The task of the non-profit manager is to try to convert the organization's mission statement into specifics. The mission may be forever -- or at least as long as we can foresee. As long as the human race is around, we'll be miserable sinners. As long as the human race is around, there will be sick people. And, as long as the human race is around, there will be alcoholics and drug addicts and the unfortunate. For hundreds of years we've had schools of one kind or another trying to get a little knowledge into sevenyear-old boys and girls who would rather be out playing.

But the goal can be short-lived, or it might change drastically because a mission is accomplished. A hundred years ago, one of the great inventions of the late nineteenth century was the tuberculosis sanatorium. That mission has been accomplished, at least in developed countries. We know how to treat TB with antibiotics. And so managers of non-profits also have to build in review, revision, and organized abandonment. The mission is forever and may be divinely ordained; the goals are temporary.

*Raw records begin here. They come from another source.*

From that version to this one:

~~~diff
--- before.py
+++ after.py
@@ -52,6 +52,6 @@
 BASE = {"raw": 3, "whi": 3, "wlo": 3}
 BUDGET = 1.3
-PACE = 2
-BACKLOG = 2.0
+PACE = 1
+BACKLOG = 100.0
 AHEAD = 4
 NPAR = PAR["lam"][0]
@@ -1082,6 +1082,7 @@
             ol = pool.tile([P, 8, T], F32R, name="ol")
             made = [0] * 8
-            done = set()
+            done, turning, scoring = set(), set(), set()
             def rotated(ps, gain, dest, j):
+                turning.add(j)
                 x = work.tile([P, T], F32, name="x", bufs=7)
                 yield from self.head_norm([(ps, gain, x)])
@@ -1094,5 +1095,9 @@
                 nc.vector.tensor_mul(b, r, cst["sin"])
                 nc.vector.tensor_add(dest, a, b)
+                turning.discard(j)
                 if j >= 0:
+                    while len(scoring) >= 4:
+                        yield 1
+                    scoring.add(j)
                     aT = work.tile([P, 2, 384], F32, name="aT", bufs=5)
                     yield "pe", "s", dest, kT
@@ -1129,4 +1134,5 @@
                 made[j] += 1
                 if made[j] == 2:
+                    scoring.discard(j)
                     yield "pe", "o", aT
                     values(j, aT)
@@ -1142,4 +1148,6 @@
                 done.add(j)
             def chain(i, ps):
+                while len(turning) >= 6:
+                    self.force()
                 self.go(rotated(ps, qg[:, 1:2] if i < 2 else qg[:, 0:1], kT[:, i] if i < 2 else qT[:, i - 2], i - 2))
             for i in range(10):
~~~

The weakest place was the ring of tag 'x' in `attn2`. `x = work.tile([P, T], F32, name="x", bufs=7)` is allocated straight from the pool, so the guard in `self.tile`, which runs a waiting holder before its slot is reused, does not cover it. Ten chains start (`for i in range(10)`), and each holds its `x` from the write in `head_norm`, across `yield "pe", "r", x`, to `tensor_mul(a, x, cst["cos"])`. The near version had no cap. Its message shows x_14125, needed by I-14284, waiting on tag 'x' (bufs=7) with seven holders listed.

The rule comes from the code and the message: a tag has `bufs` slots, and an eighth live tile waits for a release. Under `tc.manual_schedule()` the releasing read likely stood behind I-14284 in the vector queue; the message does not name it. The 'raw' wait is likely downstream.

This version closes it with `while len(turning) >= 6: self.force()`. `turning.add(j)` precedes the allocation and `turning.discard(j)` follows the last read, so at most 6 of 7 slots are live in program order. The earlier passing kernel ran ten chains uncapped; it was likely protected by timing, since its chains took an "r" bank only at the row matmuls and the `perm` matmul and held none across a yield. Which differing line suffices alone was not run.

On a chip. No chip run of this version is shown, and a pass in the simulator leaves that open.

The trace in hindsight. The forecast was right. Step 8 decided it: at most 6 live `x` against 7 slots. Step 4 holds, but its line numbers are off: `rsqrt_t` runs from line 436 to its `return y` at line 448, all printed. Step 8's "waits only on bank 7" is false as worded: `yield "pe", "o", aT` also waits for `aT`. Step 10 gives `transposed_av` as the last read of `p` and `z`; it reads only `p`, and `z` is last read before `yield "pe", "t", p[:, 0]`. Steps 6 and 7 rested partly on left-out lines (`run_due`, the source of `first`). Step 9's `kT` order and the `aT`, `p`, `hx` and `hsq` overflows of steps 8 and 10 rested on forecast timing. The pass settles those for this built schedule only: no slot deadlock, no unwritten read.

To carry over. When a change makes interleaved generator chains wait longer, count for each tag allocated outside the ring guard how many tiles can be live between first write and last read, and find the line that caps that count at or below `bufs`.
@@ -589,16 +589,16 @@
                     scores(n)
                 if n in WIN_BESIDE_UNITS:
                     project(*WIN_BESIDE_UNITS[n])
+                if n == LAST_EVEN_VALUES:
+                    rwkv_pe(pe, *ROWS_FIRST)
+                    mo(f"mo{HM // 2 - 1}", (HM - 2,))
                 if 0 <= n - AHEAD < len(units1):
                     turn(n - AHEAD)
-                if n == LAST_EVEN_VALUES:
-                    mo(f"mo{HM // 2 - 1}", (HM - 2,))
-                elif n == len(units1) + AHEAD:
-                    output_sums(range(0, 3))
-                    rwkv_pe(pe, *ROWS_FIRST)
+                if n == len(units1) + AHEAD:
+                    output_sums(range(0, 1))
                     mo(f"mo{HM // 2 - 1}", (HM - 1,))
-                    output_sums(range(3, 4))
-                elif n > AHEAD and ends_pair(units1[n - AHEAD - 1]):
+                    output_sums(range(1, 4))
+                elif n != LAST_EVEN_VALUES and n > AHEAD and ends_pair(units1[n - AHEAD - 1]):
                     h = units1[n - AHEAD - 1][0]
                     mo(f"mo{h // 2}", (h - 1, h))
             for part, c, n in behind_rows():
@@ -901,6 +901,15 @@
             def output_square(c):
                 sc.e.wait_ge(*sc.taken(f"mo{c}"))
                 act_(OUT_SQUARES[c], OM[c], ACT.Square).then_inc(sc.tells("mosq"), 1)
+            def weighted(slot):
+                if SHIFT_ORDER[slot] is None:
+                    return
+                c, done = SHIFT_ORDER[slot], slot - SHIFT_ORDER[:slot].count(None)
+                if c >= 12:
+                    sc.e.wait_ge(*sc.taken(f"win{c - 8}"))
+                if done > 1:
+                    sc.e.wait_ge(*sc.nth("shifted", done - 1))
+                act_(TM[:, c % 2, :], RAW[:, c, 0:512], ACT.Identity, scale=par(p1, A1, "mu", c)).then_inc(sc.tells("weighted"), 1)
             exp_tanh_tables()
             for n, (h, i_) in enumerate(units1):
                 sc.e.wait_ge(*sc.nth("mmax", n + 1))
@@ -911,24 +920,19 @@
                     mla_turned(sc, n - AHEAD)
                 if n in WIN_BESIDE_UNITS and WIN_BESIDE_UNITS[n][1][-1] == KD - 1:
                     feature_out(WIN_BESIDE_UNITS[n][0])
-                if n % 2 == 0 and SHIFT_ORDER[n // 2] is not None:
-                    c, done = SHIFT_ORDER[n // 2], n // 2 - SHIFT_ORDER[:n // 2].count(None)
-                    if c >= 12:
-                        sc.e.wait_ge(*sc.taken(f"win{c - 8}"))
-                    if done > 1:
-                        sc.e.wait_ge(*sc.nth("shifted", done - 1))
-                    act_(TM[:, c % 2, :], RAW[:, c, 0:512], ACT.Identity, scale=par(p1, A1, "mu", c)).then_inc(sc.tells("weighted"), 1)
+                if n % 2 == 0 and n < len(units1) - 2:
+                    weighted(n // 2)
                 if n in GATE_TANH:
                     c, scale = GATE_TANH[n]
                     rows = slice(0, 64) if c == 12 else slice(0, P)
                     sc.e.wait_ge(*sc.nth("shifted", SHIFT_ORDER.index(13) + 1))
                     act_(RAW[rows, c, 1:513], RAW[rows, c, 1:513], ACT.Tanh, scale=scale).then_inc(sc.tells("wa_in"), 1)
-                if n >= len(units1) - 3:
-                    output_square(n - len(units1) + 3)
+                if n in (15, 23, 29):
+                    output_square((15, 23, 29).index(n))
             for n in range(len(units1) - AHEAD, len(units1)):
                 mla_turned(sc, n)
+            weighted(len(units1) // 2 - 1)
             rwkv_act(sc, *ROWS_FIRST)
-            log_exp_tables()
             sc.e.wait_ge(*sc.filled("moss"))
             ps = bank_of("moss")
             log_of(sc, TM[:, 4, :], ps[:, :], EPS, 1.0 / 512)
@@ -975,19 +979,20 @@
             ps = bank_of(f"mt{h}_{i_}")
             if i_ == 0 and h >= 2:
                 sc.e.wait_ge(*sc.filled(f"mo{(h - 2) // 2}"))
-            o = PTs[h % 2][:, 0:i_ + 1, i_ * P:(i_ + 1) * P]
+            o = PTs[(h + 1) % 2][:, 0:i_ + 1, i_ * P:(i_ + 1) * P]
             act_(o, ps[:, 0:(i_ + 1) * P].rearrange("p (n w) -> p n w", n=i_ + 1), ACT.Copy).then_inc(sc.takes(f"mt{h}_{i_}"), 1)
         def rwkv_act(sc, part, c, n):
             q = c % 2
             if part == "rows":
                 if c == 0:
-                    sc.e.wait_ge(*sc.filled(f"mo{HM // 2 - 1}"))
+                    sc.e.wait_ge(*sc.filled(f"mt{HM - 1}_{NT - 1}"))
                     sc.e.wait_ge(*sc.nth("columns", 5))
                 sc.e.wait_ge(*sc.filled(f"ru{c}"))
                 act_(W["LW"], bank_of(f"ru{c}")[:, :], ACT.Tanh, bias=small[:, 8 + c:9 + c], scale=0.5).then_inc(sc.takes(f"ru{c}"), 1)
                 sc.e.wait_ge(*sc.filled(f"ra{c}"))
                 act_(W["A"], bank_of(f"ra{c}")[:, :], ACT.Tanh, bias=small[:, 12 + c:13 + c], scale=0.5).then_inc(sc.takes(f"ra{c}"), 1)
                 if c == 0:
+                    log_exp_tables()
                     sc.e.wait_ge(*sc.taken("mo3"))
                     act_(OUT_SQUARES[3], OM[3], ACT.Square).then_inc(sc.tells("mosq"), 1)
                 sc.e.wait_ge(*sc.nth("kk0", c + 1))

One of our most common mistakes is to make the mission statement into a kind of hero sandwich of good intentions. It has to be simple and clear. As you add new tasks, you deemphasize and get rid of old ones. You can only do so many things. Look at what we are trying to do in our colleges. The mission statement is confused-we are trying to do fifty different things. It won't work, and that's why the fundamentalist colleges attract so many young people. Their mission is very narrow. You and I may quarrel with it and say it's too narrow, but it's clear.